#### What you should do
Set out exactly every line of the entries below, starting at the line that holds "for k, w in" and stopping after the line that holds "p t h -> p (o".

Saved entries
BEGIN
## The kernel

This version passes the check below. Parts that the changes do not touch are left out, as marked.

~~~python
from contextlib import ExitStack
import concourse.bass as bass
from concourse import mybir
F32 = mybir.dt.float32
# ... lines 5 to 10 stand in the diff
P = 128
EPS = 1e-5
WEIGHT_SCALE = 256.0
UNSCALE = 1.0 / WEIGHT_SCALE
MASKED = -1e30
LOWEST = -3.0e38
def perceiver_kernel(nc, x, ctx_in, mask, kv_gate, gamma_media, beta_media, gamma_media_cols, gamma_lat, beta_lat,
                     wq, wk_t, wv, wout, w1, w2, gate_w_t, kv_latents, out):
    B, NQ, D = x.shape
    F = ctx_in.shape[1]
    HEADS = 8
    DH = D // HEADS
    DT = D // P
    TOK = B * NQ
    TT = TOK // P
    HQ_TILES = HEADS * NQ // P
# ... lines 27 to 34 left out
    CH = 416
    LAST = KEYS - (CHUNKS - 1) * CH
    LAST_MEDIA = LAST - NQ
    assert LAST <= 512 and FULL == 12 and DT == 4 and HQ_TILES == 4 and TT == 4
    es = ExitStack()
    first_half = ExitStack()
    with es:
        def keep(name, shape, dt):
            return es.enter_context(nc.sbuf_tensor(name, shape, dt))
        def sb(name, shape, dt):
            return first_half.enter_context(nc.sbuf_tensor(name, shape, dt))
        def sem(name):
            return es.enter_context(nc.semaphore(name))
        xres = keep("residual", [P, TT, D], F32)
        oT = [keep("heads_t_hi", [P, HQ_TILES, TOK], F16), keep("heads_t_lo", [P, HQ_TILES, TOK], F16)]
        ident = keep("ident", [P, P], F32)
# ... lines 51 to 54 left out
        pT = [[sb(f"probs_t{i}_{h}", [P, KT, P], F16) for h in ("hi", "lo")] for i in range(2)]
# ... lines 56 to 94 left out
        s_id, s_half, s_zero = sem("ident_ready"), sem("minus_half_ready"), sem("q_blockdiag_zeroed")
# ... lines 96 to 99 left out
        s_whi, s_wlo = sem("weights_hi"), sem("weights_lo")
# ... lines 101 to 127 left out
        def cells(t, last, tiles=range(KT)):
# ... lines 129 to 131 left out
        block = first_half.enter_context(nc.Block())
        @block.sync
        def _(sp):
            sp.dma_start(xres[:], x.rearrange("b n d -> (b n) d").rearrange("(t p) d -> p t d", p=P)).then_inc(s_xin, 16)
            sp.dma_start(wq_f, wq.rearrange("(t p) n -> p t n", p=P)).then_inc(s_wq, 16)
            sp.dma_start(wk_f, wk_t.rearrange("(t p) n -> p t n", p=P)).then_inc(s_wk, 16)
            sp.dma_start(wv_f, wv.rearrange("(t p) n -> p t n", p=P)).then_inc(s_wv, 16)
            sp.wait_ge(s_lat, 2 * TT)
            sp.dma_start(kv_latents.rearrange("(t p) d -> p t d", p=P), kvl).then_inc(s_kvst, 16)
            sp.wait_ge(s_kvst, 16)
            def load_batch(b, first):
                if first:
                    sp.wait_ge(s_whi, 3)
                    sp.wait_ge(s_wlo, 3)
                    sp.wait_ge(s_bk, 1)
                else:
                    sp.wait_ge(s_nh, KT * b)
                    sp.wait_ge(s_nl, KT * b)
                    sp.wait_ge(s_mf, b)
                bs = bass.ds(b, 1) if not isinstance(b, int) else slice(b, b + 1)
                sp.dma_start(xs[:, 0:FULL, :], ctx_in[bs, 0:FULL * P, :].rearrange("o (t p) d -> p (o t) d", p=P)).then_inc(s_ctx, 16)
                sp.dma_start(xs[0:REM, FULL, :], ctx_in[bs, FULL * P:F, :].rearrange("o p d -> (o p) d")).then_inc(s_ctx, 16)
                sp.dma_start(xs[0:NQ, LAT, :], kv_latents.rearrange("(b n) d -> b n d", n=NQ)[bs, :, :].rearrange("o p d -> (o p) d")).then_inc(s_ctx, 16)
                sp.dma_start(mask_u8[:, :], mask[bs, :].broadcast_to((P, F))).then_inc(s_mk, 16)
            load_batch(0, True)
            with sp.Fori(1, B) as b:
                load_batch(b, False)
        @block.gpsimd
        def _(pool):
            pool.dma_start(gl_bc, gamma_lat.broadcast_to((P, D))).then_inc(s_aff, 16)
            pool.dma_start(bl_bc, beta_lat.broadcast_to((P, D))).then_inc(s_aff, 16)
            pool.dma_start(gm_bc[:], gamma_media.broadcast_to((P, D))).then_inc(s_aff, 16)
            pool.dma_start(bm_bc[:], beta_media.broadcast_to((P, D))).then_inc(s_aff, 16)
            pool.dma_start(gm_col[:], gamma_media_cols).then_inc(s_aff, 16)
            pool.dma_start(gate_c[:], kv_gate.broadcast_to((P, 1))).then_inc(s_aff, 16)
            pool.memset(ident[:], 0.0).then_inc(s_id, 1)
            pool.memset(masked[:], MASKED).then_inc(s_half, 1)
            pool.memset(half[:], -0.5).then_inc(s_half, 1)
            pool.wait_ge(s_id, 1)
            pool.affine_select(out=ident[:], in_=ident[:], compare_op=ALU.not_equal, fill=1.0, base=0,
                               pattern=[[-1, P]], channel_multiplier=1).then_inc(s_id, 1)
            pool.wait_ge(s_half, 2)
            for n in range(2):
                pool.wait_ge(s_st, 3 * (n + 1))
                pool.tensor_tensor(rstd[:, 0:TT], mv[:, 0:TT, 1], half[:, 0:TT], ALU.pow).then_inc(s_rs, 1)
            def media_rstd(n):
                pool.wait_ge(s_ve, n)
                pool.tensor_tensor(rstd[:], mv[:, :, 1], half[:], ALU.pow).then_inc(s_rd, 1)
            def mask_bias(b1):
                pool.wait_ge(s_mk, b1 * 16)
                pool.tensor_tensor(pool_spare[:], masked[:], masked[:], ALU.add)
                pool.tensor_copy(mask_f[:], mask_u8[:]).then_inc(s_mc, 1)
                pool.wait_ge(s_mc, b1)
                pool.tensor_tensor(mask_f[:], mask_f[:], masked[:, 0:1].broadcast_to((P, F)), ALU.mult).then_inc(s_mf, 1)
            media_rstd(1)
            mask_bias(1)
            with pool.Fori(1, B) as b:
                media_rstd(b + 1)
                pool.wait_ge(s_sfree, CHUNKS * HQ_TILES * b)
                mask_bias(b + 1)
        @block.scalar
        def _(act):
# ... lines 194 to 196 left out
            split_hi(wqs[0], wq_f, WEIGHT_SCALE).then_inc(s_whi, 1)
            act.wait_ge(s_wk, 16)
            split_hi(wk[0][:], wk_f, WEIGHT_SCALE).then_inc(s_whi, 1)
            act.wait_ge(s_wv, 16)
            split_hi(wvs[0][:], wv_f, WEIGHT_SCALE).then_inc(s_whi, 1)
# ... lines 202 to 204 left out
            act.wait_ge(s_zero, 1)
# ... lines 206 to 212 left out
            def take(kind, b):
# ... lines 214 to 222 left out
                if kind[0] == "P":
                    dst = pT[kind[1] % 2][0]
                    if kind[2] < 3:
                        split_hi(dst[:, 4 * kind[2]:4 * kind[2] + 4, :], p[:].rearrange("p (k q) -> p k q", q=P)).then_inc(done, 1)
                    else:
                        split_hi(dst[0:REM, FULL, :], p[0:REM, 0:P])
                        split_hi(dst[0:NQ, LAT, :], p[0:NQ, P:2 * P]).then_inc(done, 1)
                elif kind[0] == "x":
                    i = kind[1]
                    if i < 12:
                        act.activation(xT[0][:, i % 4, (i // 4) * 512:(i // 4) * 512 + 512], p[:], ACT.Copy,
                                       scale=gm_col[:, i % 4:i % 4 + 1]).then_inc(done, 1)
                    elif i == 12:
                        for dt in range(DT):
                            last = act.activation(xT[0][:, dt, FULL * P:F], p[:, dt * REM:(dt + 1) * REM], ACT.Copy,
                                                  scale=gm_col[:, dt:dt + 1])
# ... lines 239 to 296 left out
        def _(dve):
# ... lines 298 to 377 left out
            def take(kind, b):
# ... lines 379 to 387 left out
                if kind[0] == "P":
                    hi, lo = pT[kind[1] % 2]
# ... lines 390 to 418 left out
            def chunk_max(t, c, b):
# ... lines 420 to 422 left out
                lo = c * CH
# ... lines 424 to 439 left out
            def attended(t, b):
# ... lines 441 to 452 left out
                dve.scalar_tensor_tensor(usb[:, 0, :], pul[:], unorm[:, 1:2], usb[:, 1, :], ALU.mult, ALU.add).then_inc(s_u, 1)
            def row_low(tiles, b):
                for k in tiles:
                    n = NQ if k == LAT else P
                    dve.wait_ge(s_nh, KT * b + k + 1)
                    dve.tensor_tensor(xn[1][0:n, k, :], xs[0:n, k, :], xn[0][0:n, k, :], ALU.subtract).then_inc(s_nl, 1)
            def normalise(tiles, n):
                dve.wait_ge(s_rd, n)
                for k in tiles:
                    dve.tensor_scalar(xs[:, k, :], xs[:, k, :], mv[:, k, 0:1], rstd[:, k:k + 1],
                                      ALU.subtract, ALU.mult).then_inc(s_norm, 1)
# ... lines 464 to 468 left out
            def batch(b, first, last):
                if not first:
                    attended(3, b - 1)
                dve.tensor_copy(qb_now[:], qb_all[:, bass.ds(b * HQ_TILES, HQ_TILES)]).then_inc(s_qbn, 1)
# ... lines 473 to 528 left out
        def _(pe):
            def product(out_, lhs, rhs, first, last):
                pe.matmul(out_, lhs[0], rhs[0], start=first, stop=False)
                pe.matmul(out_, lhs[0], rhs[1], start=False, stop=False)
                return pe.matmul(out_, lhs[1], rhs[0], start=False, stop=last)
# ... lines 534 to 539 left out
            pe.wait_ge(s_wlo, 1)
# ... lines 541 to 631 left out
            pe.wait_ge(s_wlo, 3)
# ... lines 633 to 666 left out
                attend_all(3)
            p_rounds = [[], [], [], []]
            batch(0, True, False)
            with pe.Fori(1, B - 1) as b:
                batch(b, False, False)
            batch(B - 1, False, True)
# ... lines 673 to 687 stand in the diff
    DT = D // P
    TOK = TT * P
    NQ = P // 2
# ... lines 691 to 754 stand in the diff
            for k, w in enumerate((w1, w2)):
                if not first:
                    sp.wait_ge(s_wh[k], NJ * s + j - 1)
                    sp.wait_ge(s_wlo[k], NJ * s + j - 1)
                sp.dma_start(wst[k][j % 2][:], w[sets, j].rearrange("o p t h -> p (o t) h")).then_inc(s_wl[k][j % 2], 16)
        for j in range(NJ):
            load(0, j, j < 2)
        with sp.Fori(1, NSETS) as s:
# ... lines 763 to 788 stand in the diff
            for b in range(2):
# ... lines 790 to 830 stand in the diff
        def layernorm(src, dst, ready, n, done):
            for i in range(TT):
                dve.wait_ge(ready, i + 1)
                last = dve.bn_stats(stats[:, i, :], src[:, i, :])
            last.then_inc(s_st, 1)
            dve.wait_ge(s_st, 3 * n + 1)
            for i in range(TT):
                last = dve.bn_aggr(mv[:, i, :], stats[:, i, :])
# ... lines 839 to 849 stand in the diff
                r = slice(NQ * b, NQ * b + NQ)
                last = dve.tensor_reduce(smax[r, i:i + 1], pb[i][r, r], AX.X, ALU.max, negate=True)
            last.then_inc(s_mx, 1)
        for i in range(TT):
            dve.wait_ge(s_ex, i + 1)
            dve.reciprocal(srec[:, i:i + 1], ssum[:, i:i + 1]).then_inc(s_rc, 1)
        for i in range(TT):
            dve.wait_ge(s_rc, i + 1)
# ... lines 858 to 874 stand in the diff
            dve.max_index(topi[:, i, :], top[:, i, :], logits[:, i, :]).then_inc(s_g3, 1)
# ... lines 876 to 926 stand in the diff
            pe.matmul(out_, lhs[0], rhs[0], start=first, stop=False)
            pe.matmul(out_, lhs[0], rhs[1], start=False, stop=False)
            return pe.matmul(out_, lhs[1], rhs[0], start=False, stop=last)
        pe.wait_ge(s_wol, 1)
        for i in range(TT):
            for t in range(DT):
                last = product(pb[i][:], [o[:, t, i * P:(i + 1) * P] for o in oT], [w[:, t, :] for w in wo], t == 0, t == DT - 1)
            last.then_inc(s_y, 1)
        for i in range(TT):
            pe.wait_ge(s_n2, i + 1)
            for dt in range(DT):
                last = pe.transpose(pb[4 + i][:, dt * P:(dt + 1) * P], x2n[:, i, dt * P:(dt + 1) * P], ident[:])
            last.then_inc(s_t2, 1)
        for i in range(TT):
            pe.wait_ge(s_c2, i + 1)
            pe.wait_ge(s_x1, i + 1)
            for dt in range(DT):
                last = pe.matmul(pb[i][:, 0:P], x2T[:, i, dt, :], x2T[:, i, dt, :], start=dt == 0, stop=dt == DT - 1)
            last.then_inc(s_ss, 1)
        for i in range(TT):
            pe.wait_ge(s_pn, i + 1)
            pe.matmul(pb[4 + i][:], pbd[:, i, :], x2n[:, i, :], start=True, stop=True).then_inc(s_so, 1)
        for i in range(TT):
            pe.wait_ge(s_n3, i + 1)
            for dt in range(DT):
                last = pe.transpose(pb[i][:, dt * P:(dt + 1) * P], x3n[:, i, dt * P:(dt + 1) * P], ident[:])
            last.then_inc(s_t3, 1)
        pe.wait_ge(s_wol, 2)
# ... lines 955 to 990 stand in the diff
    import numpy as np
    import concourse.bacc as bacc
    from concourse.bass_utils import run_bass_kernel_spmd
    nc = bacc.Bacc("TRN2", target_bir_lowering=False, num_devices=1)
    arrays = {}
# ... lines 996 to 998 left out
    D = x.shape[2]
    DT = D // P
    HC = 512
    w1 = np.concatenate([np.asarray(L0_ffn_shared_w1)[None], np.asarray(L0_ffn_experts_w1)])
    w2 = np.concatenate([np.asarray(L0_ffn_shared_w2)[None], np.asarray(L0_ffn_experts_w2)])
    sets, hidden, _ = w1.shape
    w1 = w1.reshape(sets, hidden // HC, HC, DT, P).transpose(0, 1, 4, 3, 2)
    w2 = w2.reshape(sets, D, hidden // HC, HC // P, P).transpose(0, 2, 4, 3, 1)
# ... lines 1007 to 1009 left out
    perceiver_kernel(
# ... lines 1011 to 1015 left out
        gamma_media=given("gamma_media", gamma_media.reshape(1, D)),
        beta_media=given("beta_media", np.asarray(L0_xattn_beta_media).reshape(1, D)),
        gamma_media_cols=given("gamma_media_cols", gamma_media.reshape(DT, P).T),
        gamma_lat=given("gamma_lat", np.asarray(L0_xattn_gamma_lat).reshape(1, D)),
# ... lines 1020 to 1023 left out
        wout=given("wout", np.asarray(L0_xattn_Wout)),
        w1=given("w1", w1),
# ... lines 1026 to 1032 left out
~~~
END
#### Answer box
            for k, w in enumerate((w1, w2)):
                if not first:
                    sp.wait_ge(s_wh[k], NJ * s + j - 1)
                    sp.wait_ge(s_wlo[k], NJ * s + j - 1)
                sp.dma_start(wst[k][j % 2][:], w[sets, j].rearrange("o p t h -> p (o t) h")).then_inc(s_wl[k][j % 2], 16)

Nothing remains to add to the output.